Los mejores pueblos de España para amantes de la historia
Si algo une a los pueblos históricos que vamos a ver, es la inmersión que nos brindan en el pasado de nuestro país. Escenarios privilegiados por diferentes razones, cada uno de ellos tiene algo especial que contar a los aficionados a la historia.
6 pueblos españoles donde vivir una escapada histórica
Trujillo (Cáceres)
La hermosa Trujillo está ligada para siempre al nombre de algunos de los protagonistas de la exploración y conquista de América. Los Pizarro, Orellana, Loayza y varios más escribieron el nombre de su localidad natal en la historia de España y de América.
El impresionante castillo, la plaza renacentista y los numerosos palacios hacen de Trujillo, además, un conjunto monumental de primer orden, un lugar donde la historia se viste de gala.
Covarrubias (Burgos)
Covarrubias no solo es la cuna de Castilla, sino uno de los pueblos más bonitos de España. El impresionante torreón de Fernán González, la muralla o la iglesia de San Cosme y San Damián (donde reposa una princesa vikinga) nos transportan a una época legendaria.

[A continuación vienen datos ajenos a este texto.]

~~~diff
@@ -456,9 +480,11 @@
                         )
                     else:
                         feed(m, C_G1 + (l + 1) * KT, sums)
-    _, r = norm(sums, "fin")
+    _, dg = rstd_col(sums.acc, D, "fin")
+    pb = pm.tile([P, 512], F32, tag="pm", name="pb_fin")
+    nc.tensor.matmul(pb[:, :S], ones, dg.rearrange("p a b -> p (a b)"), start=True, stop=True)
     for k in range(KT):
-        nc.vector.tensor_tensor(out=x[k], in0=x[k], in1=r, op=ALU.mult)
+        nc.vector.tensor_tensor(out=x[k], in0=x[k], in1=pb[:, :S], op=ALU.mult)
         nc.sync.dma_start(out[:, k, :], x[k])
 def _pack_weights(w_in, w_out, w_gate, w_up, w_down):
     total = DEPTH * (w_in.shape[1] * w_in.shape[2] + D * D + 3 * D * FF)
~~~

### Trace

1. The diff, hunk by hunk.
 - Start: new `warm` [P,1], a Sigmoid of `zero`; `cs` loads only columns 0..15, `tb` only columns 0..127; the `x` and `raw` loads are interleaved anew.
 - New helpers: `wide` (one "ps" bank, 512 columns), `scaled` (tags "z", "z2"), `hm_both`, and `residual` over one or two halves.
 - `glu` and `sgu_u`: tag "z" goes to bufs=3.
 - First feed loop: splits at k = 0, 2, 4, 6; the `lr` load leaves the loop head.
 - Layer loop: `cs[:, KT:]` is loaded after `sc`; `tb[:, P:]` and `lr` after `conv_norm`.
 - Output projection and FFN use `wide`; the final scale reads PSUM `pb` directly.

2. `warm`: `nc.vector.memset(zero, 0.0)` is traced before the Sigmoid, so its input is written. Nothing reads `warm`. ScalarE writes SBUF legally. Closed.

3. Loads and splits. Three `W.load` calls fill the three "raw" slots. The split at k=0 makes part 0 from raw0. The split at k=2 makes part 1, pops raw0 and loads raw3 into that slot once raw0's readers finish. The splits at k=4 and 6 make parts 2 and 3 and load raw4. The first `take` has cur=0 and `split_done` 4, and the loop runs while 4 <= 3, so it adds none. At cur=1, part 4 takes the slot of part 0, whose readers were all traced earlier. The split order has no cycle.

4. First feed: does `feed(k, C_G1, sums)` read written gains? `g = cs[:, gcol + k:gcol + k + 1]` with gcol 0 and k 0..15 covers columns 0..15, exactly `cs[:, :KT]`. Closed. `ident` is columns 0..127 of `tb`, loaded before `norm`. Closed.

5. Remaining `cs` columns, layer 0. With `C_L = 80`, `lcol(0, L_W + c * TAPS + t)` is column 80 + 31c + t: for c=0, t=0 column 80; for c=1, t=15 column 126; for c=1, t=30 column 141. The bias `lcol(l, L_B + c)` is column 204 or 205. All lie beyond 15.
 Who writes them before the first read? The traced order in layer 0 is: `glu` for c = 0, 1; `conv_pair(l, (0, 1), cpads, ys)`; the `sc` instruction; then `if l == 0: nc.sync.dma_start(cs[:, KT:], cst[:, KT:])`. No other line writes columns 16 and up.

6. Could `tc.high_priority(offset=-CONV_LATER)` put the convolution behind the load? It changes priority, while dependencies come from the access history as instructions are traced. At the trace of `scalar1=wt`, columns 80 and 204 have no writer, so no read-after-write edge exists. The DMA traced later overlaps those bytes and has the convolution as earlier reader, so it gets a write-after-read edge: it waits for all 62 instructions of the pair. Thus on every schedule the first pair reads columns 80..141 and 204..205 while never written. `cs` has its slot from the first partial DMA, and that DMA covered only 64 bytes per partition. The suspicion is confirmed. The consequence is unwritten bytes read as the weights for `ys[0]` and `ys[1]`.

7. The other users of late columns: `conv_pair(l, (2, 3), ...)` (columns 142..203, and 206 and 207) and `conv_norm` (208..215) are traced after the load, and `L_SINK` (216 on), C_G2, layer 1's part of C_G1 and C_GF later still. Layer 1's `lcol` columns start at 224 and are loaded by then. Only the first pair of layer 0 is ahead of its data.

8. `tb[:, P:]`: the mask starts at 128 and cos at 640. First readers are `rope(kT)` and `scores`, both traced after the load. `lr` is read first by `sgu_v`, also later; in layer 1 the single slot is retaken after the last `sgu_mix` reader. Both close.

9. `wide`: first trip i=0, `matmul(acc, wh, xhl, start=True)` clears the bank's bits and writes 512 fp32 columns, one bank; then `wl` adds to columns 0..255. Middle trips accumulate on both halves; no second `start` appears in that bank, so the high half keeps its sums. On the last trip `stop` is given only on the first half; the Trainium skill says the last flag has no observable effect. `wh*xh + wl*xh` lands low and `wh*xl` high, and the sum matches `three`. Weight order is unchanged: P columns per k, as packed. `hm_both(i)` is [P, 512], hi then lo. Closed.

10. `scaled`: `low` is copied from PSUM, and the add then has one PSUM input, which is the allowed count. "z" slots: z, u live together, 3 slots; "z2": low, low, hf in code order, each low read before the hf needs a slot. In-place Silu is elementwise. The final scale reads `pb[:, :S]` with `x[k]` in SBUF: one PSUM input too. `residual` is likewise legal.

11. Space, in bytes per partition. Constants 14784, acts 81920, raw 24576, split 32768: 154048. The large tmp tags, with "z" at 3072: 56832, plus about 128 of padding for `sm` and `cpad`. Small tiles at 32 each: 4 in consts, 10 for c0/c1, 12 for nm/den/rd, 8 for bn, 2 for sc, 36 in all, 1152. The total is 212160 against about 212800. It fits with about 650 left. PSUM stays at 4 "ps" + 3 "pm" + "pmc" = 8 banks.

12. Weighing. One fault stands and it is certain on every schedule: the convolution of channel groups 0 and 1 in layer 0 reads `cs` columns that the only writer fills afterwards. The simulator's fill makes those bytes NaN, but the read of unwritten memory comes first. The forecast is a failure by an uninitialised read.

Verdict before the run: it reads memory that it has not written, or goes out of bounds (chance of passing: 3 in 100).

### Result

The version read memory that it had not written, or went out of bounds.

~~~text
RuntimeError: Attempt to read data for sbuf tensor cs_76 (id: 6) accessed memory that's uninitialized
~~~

En este fascinante pueblo histórico nos llegan ecos de la infanta Urraca que, cuenta la leyenda, se encuentra emparedada en la torre, así como la animación popular que se respira en la bonita arquitectura vernácula, llena de casas con entramados de madera.
Besalú (Girona)
Con su famoso puente medieval y uno de los conjuntos más fotogénicos de la península, Besalú parece detenido en algún momento del Medievo. En su momento, la localidad fue un destacado centro político y cultural, del que quedan también buenos ejemplos de arquitectura románica y un interesante barrio judío.
Olite (Navarra)
Con el impresionante castillo-palacio medieval como joya más destacada, Olite nos traslada a la época en que fue sede real de los reyes de Navarra. Las calles empedradas y el ambiente entero de la localidad lo convierten en un lugar inspirador, impregnado de la magia de la historia.
Más allá del Palacio Real, no hay que perderse las dos iglesias, el convento de San Francisco o la torre del Chapitel, todo un icono local.
Medinaceli (Soria)
Medinaceli no solo cuenta con el único arco romano de tres vanos, sino que su admirable historia abarca desde los tiempos celtíberos hasta la época en que Castilla y Aragón se disputaban estas tierras. Sin olvidar, por supuesto, la importancia que tuvo durante su época andalusí.
Hoy, Medinaceli nos mira desde lo alto de su colina, y sigue siendo uno de los mejores pueblos de España para comprender nuestra historia. Además, la esmerada conservación de su núcleo histórico, con una plaza mayor extraordinaria, convierte la visita en una delicia.
Peñíscola (Castellón)
Peñíscola está unida para siempre al destino del antipapa Benedicto XIII, protagonista de las turbulencias históricas que supusieron el Cisma de Occidente. El castillo del Papa Luna nos recuerda aquellos tiempos, en contraste con un encantador entorno mediterráneo que une historia y paisaje como pocos.